WORK INSTRUCTIONS - Your response must be made up of each line in the data below that contains the string "POOL".

Recorded data:
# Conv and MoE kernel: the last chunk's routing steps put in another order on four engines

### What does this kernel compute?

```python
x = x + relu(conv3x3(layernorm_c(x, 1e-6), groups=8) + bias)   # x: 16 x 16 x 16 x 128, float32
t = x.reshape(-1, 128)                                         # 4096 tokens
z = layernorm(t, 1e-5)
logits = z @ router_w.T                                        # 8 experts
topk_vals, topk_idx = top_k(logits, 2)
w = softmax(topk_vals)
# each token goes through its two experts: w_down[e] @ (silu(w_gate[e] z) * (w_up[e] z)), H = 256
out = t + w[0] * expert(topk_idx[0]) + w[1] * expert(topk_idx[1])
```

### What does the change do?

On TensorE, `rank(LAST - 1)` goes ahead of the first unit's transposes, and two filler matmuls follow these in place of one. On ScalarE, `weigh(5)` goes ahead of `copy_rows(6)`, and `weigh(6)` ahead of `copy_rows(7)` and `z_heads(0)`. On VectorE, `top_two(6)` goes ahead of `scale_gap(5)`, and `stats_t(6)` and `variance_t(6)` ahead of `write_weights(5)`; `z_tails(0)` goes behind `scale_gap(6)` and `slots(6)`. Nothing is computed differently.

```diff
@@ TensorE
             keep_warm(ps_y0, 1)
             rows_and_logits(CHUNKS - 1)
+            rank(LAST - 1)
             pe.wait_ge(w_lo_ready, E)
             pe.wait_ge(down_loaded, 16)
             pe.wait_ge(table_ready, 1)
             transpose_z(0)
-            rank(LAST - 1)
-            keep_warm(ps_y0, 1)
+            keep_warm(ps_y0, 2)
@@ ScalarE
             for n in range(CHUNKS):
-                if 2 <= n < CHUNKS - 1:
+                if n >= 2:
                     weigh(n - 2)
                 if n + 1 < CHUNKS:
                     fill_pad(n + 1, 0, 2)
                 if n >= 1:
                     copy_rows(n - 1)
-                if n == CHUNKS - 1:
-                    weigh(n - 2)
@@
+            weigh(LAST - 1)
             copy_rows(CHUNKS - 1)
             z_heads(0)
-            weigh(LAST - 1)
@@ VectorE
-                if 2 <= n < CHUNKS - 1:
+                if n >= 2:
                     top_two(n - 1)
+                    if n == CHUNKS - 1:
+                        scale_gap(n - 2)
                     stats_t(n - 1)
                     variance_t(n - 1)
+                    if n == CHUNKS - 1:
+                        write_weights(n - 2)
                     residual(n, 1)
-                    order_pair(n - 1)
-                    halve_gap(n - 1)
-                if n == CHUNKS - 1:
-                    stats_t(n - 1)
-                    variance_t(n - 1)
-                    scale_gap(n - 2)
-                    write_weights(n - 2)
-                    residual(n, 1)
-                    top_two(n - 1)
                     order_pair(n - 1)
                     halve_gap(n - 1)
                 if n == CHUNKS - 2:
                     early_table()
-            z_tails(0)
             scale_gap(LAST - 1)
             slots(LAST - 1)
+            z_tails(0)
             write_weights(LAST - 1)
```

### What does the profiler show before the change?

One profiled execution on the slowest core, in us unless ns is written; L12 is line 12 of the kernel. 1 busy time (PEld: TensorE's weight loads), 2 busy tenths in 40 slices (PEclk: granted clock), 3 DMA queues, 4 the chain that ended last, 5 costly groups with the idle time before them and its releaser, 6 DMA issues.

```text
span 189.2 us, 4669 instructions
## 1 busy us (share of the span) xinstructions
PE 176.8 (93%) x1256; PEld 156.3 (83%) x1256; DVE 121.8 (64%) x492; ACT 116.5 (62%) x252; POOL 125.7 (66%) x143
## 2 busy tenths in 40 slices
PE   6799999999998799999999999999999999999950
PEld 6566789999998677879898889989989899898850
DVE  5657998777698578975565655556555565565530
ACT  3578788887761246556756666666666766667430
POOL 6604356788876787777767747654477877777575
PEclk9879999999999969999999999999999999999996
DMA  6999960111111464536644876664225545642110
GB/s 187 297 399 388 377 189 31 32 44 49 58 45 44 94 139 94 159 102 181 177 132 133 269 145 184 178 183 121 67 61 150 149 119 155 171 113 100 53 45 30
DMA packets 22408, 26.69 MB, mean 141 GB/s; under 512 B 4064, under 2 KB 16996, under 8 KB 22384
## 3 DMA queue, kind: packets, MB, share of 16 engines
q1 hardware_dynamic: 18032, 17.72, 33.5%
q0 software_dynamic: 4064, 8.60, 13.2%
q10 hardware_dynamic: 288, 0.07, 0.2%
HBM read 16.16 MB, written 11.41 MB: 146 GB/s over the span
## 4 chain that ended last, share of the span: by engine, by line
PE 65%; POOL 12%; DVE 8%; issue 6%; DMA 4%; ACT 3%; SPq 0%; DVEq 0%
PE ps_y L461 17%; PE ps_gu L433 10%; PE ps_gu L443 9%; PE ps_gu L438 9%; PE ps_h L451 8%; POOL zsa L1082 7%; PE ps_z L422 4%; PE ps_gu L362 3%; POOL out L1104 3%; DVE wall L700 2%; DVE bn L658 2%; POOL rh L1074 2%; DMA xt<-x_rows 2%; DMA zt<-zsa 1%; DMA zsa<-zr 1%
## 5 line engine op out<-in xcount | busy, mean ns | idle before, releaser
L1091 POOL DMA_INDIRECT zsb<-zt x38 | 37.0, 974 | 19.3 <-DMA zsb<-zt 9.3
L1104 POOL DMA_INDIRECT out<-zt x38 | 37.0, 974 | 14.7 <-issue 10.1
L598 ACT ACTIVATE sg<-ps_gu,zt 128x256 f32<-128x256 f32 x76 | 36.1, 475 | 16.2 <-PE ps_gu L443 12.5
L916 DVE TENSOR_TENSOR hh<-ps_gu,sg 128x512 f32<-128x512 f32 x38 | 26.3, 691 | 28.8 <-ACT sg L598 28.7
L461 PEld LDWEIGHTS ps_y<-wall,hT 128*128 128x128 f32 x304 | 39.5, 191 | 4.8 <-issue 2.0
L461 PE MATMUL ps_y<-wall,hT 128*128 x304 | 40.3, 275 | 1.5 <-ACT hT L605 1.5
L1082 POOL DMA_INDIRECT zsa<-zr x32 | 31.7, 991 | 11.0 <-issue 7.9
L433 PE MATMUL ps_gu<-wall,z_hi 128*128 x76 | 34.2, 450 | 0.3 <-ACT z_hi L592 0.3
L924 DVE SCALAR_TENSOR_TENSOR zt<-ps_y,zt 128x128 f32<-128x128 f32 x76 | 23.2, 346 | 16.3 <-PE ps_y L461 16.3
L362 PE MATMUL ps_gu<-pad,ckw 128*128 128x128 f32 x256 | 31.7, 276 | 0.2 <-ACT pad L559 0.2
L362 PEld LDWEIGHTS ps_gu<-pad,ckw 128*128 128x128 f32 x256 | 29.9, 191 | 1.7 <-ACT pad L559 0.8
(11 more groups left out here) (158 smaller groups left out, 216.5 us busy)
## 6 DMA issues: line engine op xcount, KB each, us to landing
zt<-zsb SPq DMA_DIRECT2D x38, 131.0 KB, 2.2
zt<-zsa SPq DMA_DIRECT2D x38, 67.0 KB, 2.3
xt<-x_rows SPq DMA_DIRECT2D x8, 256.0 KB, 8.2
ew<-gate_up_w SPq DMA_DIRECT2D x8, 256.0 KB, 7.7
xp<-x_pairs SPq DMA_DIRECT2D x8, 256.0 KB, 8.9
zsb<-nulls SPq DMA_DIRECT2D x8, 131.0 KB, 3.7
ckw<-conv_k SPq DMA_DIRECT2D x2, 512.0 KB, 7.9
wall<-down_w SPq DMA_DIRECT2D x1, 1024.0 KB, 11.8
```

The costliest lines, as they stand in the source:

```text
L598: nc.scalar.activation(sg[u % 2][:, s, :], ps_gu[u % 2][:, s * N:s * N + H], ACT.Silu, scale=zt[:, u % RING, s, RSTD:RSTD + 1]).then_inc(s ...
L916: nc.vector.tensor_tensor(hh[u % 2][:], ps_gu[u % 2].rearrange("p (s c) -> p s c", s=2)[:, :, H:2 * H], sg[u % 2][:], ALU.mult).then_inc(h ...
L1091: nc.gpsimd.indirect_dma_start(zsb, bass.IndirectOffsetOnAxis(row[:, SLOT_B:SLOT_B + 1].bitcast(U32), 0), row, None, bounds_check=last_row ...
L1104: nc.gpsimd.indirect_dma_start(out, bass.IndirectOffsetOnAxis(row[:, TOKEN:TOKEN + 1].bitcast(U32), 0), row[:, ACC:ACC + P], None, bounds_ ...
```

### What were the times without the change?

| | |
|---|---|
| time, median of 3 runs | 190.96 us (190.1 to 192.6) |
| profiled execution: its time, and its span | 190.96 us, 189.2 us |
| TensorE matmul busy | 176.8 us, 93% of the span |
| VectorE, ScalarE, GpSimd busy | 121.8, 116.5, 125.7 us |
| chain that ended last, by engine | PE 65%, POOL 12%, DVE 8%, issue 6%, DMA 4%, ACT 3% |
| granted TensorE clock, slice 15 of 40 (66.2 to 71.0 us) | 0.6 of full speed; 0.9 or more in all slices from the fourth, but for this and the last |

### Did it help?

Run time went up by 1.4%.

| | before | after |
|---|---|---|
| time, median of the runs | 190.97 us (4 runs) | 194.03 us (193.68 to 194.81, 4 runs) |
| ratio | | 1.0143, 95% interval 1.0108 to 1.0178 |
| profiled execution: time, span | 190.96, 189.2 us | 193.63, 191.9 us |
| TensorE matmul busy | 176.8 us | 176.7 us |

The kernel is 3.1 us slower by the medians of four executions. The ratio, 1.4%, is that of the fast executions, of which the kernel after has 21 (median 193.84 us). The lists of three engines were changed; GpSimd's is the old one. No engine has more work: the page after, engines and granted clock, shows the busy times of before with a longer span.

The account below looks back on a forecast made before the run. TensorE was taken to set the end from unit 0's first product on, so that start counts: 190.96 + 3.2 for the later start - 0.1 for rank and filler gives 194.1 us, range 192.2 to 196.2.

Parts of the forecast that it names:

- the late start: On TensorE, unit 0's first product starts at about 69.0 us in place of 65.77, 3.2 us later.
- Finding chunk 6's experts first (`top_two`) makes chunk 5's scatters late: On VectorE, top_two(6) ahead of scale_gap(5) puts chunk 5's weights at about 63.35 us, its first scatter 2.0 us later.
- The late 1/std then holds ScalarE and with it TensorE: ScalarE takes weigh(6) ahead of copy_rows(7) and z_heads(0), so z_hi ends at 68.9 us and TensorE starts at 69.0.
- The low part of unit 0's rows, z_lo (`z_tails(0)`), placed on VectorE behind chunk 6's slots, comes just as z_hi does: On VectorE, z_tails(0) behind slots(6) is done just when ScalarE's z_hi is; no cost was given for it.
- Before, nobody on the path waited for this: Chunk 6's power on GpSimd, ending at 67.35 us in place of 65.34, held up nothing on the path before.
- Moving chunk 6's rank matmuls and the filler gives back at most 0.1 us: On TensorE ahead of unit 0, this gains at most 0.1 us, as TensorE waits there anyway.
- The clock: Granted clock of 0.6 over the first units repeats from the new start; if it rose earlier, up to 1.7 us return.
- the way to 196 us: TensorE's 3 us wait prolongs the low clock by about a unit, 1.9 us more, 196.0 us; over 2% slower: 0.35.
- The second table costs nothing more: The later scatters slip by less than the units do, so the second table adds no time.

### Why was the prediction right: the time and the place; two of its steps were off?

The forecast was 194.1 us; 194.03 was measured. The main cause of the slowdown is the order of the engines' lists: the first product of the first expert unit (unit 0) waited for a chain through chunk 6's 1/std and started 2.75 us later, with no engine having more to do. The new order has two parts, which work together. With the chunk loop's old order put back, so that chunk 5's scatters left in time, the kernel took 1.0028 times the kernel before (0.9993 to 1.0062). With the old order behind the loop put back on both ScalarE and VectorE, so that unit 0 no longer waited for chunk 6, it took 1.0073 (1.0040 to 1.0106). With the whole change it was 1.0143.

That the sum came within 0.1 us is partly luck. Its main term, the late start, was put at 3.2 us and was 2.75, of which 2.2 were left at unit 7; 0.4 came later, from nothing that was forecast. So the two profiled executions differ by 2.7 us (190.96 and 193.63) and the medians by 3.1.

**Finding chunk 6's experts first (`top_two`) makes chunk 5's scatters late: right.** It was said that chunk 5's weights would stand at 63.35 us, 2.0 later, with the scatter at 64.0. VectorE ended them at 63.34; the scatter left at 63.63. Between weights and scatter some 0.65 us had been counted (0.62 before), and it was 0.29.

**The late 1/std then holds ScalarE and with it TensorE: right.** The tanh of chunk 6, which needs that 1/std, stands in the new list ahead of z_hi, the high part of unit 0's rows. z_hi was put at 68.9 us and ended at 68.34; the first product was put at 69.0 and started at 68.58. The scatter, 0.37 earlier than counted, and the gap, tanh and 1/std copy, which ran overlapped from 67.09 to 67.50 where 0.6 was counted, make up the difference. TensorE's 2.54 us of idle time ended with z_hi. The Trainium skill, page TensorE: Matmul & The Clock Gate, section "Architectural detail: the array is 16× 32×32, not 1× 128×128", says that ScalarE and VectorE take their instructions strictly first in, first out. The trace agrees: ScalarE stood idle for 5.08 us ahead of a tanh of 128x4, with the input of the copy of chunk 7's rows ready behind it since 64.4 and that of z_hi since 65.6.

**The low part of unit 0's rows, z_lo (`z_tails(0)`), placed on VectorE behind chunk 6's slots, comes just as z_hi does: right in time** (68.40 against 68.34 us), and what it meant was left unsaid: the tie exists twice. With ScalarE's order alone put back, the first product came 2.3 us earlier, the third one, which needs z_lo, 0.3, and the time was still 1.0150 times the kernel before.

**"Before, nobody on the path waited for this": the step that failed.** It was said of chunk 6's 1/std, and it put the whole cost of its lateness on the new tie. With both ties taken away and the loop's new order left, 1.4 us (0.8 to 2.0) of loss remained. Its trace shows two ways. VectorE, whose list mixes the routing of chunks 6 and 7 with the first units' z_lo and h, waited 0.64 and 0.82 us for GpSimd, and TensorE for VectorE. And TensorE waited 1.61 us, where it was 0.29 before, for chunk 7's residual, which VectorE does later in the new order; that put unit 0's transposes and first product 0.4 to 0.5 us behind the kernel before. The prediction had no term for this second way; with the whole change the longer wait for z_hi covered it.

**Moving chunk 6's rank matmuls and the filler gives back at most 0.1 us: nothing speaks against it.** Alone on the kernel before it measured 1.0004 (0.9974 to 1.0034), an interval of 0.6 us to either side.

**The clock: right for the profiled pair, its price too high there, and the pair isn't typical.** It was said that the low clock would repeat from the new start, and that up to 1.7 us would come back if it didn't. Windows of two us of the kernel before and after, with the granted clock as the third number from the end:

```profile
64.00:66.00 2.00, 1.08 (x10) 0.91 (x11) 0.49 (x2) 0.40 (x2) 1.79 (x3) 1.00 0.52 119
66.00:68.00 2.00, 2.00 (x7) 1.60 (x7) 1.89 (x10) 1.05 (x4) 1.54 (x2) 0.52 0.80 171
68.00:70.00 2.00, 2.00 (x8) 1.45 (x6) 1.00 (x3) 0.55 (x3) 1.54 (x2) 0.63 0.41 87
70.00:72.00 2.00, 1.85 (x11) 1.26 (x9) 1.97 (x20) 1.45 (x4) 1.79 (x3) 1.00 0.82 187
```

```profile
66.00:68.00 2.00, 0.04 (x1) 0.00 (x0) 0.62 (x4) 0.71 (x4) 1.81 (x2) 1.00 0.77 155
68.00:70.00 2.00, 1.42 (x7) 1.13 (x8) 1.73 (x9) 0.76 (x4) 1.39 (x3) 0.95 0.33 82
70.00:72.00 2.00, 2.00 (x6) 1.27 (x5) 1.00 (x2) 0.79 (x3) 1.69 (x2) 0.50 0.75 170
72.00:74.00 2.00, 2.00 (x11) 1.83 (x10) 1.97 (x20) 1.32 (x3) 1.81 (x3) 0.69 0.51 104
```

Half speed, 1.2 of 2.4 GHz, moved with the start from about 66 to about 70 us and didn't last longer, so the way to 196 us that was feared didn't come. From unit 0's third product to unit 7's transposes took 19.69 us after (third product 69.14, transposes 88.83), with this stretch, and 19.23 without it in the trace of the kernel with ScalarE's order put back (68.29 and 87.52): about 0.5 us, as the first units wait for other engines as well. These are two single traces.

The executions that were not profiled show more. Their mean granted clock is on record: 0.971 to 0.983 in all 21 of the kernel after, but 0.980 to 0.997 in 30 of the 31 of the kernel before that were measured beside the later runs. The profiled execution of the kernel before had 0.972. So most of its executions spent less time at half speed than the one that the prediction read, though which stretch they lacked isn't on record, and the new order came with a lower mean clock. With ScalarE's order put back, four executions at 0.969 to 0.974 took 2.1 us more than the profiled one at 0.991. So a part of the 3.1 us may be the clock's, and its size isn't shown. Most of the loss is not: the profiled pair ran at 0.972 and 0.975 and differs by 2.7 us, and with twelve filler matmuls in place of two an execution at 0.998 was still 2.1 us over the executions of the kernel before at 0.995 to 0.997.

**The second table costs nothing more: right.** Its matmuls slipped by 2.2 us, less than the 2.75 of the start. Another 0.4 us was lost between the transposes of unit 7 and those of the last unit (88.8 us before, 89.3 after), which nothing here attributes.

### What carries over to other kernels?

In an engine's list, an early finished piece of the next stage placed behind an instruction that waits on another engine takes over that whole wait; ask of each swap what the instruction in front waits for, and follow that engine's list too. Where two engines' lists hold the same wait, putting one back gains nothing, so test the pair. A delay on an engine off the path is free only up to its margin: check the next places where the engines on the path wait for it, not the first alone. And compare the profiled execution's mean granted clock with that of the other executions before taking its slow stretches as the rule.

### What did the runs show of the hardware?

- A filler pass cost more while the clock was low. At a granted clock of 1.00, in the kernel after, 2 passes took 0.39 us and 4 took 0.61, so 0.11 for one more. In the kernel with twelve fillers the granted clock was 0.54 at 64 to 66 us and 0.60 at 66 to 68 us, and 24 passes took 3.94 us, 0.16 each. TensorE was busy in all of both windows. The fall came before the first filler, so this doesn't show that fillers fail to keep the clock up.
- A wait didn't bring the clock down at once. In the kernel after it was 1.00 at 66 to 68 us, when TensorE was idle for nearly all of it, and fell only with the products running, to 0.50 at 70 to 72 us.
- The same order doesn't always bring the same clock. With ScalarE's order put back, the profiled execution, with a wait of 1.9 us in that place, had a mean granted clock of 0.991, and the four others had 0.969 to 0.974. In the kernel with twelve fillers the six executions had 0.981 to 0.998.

FINISHED EXERCISE -
PE 176.8 (93%) x1256; PEld 156.3 (83%) x1256; DVE 121.8 (64%) x492; ACT 116.5 (62%) x252; POOL 125.7 (66%) x143
POOL 6604356788876787777767747654477877777575
PE 65%; POOL 12%; DVE 8%; issue 6%; DMA 4%; ACT 3%; SPq 0%; DVEq 0%
PE ps_y L461 17%; PE ps_gu L433 10%; PE ps_gu L443 9%; PE ps_gu L438 9%; PE ps_h L451 8%; POOL zsa L1082 7%; PE ps_z L422 4%; PE ps_gu L362 3%; POOL out L1104 3%; DVE wall L700 2%; DVE bn L658 2%; POOL rh L1074 2%; DMA xt<-x_rows 2%; DMA zt<-zsa 1%; DMA zsa<-zr 1%
L1091 POOL DMA_INDIRECT zsb<-zt x38 | 37.0, 974 | 19.3 <-DMA zsb<-zt 9.3
L1104 POOL DMA_INDIRECT out<-zt x38 | 37.0, 974 | 14.7 <-issue 10.1
L1082 POOL DMA_INDIRECT zsa<-zr x32 | 31.7, 991 | 11.0 <-issue 7.9
| chain that ended last, by engine | PE 65%, POOL 12%, DVE 8%, issue 6%, DMA 4%, ACT 3% |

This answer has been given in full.